US20240226152
2024-07-11
Human necessities
A61K35/17
Chimeric Antigen Receptor (CAR) T cell therapies are innovative treatments that engineer T cells to target specific cell surface proteins, allowing for a more effective immune response against various diseases. By redirecting T cell specificity, these therapies can address conditions such as cancer and infectious diseases. Recent advancements have focused on utilizing CAR T cells to target senescent cells, which are linked to age-related pathologies and chronic inflammation.
Utilizing CRISPR-Cas9 technology, researchers can enhance the potency and specificity of CAR T cells by integrating a chimeric antigen receptor gene directly into the genome of T cells. This method involves a homology-directed repair (HDR) template that allows for precise gene editing, promoting the development of CAR T cells that can effectively target the urokinase Plasminogen Activator Receptor (uPAR) found on senescent cells.

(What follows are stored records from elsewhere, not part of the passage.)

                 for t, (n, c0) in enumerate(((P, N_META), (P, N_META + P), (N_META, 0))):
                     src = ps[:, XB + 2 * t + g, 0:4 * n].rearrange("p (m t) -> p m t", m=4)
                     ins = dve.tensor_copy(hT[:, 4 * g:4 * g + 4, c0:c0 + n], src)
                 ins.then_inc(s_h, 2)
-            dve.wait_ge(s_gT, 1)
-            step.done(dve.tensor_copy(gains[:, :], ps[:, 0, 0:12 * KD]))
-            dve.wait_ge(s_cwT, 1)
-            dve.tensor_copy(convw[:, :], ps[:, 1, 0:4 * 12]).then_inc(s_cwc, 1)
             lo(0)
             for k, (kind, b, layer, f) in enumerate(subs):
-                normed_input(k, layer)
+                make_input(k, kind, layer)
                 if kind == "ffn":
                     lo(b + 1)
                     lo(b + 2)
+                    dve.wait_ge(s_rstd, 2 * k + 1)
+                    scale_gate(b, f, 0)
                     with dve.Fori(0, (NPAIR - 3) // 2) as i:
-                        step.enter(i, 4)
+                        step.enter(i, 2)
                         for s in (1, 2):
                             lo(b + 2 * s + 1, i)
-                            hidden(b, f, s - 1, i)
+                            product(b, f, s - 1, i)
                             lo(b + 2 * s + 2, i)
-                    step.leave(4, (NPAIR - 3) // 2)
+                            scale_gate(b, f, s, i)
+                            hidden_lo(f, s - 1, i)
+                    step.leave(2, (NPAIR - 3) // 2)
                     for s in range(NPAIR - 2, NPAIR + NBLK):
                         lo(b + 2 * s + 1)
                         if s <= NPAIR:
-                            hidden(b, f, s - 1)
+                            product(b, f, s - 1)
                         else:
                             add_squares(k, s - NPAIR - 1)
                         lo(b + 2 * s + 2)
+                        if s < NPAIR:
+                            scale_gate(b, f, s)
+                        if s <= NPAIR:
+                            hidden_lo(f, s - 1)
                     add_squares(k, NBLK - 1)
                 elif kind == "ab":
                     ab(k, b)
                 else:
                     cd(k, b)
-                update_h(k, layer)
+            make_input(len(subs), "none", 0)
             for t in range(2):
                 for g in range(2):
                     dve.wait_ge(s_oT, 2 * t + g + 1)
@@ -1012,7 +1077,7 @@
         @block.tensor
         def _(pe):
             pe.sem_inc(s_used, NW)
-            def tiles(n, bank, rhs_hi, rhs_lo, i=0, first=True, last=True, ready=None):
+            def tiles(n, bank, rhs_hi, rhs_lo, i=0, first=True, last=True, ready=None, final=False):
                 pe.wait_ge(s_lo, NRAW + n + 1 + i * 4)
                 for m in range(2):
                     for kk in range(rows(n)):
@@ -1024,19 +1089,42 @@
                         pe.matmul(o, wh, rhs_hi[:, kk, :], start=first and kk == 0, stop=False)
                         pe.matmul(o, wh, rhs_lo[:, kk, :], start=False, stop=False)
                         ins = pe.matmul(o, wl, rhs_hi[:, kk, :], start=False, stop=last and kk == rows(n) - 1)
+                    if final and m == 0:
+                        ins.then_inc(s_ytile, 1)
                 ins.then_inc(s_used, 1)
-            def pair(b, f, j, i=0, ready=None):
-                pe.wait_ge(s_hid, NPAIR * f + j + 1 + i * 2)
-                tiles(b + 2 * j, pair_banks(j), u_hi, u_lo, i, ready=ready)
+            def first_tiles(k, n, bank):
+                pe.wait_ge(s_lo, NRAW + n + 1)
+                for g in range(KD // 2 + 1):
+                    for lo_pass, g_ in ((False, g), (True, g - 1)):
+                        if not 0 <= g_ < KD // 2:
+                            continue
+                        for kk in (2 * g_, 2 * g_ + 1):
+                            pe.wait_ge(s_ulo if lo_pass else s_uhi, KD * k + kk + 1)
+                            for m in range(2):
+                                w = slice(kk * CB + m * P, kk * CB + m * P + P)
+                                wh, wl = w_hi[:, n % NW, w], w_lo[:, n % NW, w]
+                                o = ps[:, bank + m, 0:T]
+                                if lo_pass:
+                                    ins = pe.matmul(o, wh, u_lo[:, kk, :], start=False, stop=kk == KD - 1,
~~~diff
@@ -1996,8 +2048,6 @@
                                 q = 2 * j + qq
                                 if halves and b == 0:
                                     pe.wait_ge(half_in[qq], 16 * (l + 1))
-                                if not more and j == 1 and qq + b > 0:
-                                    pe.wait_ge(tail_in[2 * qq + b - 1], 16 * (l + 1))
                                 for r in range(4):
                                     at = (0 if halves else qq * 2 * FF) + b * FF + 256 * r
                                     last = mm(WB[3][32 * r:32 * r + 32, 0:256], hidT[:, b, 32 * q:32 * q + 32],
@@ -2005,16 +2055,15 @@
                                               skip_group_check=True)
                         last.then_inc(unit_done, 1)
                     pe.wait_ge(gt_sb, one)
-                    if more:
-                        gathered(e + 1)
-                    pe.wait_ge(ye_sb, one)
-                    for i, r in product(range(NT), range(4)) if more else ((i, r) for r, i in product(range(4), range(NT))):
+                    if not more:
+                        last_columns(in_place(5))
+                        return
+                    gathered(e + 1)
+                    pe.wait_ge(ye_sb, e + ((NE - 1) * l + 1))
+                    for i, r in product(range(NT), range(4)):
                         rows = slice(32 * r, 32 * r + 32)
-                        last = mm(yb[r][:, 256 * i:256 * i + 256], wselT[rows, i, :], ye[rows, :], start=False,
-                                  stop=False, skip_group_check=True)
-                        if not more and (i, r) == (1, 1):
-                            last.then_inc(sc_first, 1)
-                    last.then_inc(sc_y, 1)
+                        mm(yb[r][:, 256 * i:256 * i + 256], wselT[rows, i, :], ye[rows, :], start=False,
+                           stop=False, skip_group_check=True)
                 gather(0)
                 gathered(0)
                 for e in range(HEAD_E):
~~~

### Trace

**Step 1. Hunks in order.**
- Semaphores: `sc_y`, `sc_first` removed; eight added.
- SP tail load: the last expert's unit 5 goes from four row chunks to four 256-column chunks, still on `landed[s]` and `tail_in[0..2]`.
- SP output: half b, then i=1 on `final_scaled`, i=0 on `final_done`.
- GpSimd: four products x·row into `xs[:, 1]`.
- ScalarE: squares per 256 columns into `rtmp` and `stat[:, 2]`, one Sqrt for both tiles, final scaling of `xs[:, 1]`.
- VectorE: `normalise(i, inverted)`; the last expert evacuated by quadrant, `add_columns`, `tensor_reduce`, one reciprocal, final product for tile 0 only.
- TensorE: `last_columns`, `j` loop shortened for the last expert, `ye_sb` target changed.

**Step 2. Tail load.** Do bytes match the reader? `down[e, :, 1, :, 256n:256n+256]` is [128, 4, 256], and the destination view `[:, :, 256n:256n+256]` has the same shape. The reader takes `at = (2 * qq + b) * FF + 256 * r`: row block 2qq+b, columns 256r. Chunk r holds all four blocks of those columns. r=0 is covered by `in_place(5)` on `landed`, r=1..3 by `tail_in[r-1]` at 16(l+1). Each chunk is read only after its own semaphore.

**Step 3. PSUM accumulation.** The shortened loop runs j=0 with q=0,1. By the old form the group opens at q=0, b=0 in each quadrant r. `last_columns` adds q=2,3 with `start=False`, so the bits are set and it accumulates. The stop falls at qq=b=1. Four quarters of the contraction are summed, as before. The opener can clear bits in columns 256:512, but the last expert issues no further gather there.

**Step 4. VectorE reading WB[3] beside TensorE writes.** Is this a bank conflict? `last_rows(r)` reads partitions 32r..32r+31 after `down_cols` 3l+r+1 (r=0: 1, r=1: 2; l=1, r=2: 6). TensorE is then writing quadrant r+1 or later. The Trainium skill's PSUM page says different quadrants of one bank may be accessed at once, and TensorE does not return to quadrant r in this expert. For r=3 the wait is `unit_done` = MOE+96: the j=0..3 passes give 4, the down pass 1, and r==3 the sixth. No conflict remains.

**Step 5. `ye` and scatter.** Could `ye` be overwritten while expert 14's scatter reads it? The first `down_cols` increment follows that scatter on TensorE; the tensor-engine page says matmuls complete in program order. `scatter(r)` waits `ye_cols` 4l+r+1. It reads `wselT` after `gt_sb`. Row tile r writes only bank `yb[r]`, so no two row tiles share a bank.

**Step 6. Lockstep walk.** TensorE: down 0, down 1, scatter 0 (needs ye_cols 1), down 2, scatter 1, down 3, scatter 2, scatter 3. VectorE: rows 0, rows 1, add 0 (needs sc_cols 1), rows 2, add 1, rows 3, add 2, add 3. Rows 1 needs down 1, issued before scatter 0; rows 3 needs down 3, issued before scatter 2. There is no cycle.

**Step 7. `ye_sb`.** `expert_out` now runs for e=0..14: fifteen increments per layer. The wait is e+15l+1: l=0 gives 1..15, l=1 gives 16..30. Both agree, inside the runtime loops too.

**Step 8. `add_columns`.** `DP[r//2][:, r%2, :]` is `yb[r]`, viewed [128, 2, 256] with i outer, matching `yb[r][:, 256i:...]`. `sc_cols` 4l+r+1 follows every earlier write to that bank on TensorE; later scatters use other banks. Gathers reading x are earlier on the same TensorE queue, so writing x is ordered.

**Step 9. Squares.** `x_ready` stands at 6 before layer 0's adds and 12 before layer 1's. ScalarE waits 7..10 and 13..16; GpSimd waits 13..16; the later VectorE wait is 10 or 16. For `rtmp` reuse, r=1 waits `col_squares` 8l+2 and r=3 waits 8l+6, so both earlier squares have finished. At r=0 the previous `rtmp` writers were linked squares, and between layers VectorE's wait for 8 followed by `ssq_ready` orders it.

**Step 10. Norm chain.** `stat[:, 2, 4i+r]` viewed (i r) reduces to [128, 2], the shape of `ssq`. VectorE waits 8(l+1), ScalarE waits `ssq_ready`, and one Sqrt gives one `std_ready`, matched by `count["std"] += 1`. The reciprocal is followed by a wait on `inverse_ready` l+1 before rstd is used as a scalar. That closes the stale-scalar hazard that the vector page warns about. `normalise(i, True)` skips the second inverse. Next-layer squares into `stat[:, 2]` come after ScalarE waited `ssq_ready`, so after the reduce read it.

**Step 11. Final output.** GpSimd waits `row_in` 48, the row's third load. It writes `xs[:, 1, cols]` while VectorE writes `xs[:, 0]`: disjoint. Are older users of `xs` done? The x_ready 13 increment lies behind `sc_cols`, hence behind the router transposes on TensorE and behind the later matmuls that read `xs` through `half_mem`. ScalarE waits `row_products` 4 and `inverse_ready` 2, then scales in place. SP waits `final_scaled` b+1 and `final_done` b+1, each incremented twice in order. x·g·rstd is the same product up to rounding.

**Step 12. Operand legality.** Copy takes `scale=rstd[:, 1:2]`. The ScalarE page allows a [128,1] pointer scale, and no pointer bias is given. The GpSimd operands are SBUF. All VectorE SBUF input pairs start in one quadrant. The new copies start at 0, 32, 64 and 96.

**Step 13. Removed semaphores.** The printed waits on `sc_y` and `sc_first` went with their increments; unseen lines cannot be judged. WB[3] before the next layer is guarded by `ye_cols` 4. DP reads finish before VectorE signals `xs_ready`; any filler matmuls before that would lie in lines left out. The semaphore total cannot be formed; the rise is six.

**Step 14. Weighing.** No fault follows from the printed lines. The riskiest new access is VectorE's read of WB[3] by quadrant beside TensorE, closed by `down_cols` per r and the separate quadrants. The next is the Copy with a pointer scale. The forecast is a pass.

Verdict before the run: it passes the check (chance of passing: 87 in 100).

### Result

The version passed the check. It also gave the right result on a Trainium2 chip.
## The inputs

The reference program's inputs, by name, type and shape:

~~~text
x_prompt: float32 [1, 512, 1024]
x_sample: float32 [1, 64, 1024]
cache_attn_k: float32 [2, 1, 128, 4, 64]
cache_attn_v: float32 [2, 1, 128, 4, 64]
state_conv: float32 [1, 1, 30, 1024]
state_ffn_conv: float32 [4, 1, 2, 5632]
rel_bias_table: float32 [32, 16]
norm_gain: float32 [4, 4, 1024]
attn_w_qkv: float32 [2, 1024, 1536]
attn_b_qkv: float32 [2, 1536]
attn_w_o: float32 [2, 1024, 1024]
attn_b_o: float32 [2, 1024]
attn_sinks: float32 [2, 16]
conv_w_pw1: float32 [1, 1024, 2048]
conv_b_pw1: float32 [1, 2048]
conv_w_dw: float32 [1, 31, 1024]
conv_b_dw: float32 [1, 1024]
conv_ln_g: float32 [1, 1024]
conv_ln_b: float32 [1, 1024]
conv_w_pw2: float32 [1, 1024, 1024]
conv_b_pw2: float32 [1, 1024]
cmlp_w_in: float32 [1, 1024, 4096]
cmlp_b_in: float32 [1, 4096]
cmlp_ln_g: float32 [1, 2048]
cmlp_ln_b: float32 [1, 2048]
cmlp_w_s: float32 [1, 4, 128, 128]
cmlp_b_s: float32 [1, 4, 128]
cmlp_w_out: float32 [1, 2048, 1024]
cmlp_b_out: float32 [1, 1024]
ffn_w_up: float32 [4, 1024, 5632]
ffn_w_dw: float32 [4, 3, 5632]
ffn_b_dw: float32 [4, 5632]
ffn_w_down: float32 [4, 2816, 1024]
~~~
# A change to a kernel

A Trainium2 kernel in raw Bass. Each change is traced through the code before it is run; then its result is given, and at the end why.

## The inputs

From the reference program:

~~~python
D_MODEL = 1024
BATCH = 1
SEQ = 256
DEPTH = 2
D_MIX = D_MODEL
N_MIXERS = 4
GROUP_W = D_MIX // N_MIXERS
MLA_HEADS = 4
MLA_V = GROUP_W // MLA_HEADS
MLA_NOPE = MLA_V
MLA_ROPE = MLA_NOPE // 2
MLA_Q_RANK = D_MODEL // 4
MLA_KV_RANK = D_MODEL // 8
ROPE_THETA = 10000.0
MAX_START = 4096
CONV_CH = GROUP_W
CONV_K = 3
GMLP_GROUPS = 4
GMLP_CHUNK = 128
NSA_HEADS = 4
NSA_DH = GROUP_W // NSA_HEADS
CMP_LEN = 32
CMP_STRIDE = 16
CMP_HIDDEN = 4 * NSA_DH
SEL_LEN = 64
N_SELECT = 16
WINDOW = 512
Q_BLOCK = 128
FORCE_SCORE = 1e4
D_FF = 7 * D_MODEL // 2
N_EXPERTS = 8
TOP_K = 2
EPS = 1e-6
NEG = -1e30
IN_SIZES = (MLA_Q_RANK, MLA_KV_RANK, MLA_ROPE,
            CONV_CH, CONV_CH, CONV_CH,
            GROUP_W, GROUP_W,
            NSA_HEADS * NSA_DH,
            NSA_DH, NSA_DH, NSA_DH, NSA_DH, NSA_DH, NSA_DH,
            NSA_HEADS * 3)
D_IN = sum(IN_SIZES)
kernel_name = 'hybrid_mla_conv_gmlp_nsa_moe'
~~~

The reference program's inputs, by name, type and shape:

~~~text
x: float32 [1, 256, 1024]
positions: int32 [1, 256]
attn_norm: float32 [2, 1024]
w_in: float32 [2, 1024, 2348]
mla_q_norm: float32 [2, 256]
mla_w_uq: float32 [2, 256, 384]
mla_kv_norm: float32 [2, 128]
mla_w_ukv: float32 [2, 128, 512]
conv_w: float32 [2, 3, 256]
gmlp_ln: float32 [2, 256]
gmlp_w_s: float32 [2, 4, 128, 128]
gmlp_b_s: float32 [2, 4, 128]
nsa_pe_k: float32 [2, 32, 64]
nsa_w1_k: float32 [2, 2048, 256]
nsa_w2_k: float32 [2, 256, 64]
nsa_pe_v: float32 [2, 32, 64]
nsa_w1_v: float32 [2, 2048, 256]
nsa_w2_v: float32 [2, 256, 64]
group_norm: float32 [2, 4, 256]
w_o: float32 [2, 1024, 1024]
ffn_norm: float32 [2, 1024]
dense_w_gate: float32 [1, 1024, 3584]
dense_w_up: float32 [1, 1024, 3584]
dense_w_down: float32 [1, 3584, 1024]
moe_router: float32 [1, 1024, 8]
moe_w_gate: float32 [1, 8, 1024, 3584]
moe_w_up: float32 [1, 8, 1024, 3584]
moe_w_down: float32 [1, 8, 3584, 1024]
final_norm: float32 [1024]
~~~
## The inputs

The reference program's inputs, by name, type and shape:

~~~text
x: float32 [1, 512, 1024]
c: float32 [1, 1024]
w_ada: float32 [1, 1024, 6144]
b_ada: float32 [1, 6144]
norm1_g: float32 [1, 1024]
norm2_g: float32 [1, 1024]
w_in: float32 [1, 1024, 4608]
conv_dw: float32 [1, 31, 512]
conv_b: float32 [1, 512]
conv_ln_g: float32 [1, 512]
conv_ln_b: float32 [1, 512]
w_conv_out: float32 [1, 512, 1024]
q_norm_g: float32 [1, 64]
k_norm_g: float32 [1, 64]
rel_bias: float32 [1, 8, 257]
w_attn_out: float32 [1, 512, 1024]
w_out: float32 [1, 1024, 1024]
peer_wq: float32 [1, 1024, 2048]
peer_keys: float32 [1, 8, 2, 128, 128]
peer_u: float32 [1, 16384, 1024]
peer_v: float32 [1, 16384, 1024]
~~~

Senescent cells contribute to tissue dysfunction and age-related diseases by secreting inflammatory factors that attract immune cells. By engineering CAR T cells to target uPAR, this approach seeks to eliminate these problematic cells, potentially alleviating symptoms associated with neurodegenerative diseases like Alzheimer's and Parkinson's. The goal is to create therapies that can effectively reduce the burden of senescent cells in aging populations.
The described methods involve preparing an HDR template and using a Cas9 ribonucleoprotein complex to introduce the CAR gene into the T cell genome. This process allows for the generation of a cultured population of CAR T cells that express the transgene driven by endogenous or included promoters. The resulting CAR T cells are designed to bind specifically to uPAR, facilitating the targeted elimination of senescent cells.
The development of senolytic CAR T cell therapies holds promise for treating a range of conditions associated with aging and cellular senescence. By leveraging CRISPR-Cas9 technology, these therapies can provide a more effective means of addressing neurodegenerative diseases and improving overall tissue health in elderly individuals. This innovative approach may lead to significant advancements in regenerative medicine and age-related treatments.